Тем не менее, технократы как правого, так и левого центра по-прежнему доминируют в дискуссиях о спаде. Хаббард и Кейн, например, считают, что Британия в 1900 году, имея более совершенные экономические инструменты и модели, могла бы "остановить относительный упадок" (182). В свою очередь, американские политики, должным образом обученные экономическим данным (которые регулярно не в состоянии предсказать даже локальные бизнес-циклы, не говоря уже о макроисторических изменениях), могли бы остановить относительный спад в Америке.
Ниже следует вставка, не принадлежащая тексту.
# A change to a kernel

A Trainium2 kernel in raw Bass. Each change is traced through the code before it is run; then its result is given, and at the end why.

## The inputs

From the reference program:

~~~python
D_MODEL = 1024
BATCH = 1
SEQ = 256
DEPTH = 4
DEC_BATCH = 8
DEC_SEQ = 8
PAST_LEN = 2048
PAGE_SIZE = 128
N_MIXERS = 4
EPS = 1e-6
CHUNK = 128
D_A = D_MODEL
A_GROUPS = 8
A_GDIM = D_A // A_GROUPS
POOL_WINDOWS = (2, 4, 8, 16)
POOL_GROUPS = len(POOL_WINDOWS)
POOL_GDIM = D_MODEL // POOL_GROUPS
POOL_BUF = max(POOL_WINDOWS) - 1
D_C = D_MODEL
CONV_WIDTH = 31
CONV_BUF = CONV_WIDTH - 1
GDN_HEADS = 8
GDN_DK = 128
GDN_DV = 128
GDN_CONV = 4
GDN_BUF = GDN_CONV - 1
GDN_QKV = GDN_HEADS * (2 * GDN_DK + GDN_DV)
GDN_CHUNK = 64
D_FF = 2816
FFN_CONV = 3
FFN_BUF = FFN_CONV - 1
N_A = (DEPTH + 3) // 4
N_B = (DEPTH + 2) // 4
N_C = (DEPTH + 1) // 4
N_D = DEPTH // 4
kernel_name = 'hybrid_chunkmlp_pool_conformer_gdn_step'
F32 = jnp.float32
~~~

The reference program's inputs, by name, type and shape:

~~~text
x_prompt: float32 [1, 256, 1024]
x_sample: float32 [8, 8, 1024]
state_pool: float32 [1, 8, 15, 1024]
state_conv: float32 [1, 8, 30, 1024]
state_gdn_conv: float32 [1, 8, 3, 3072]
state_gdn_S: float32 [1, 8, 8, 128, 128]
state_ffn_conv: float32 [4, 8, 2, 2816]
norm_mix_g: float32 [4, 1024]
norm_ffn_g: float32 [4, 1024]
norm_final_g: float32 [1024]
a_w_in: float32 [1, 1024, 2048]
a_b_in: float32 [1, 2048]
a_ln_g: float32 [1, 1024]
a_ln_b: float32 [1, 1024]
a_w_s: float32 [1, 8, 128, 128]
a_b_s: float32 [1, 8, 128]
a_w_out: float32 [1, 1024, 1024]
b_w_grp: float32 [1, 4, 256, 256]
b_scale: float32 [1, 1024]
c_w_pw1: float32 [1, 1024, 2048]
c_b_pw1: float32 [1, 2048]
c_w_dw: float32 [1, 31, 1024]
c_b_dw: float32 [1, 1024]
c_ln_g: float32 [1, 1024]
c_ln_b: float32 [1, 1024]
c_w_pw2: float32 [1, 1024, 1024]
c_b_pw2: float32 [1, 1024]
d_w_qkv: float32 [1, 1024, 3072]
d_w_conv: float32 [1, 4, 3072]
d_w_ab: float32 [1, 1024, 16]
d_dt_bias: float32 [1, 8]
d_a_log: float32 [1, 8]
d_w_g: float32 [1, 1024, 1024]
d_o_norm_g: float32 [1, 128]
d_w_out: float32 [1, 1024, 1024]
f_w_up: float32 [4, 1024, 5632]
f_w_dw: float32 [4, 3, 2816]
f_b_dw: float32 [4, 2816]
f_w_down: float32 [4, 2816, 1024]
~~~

Аналогичным образом Закария, который более здраво оценивает пределы эконометрического мышления и явно ценит силы убеждения, тем не менее в конце концов утверждает, что экономическая дисфункция современных США в значительной степени обусловлена "конкретной государственной политикой" (233).

В последние годы этот "центр" объединился в ряд позиций, направленных на смягчение последствий американского упадка. В этих книгах много ценной и тонкой работы, технический анализ которой выходит за рамки моей краткой статьи. Тем временем, однако, прагматиков в течение последних двадцати лет затмили более пламенные неоимпе-риальные мыслители, такие как Нил Фергюсон и Роберт Каган. Для Фергюсона и Кагана минибумы 1980-90-х годов и победа в холодной войне закрепили мощную мифологию американской мощи и права. Моральная безусловность их взглядов заставляет читать их с большим интересом. Они утверждают, что американское лидерство по сути своей благотворно и крайне необходимо. Оба приводят в пример цивилизаторскую миссию старой Британской империи. Каган предупреждает политиков от неразумной идеи "упреждающего самоубийства сверхдержавы". Его девиз, приписываемый Чарльзу Краутхаммеру: "Упадок... это выбор". В своем влиятельном эссе "Не угаснуть" Каган утверждает, что Америка пришла в упадок, но не намного, и что "либеральный международный порядок" не сможет выжить без американской мощи. Его утверждения подкрепляются загадочными глагольными временами: "Американский упадок, если он реален, будет означать другой мир для всех". Вот суть языка деклинистов: катастрофа произойдет или может произойти; в любом случае ее последствия заранее гарантированы.

Фергюсон, в свою очередь, знаменито призвал к праведному возвращению к безоговорочному сверхдержавному господству США как к ответственности, от которой слишком часто уклоняются эгоцентричные и мягкотелые американцы, которые "предпочитают потреблять, а не завоевывать" (Colossus 29). Он - последняя версия британского обозревателя, призывающего к лидерству упадочную, тупоголовую или изоляционистскую Америку. У нас был ученый Пол Кеннеди в годы Рейгана, иконоборческий Кристофер Хитченс в годы Клинтона и блефующий неовикторианец Фергу-сон в годы Буша II. Книги Фергюсона, "Империя" (2003) и "Колосс" (2005), вызвали яростную реакцию левых либералов, особенно среди профессиональных специалистов по британскому империализму и политике США. Вместе с книгой Дэвида Каннадина "Орнаментализм" (2002) книги Фергюсона стали сигналом консолидированного и подкованного в средствах массовой информации ревизионизма, отвергающего два десятилетия антиколониальной работы в университетах и десятилетия колониального сопротивления на Глобальном Юге.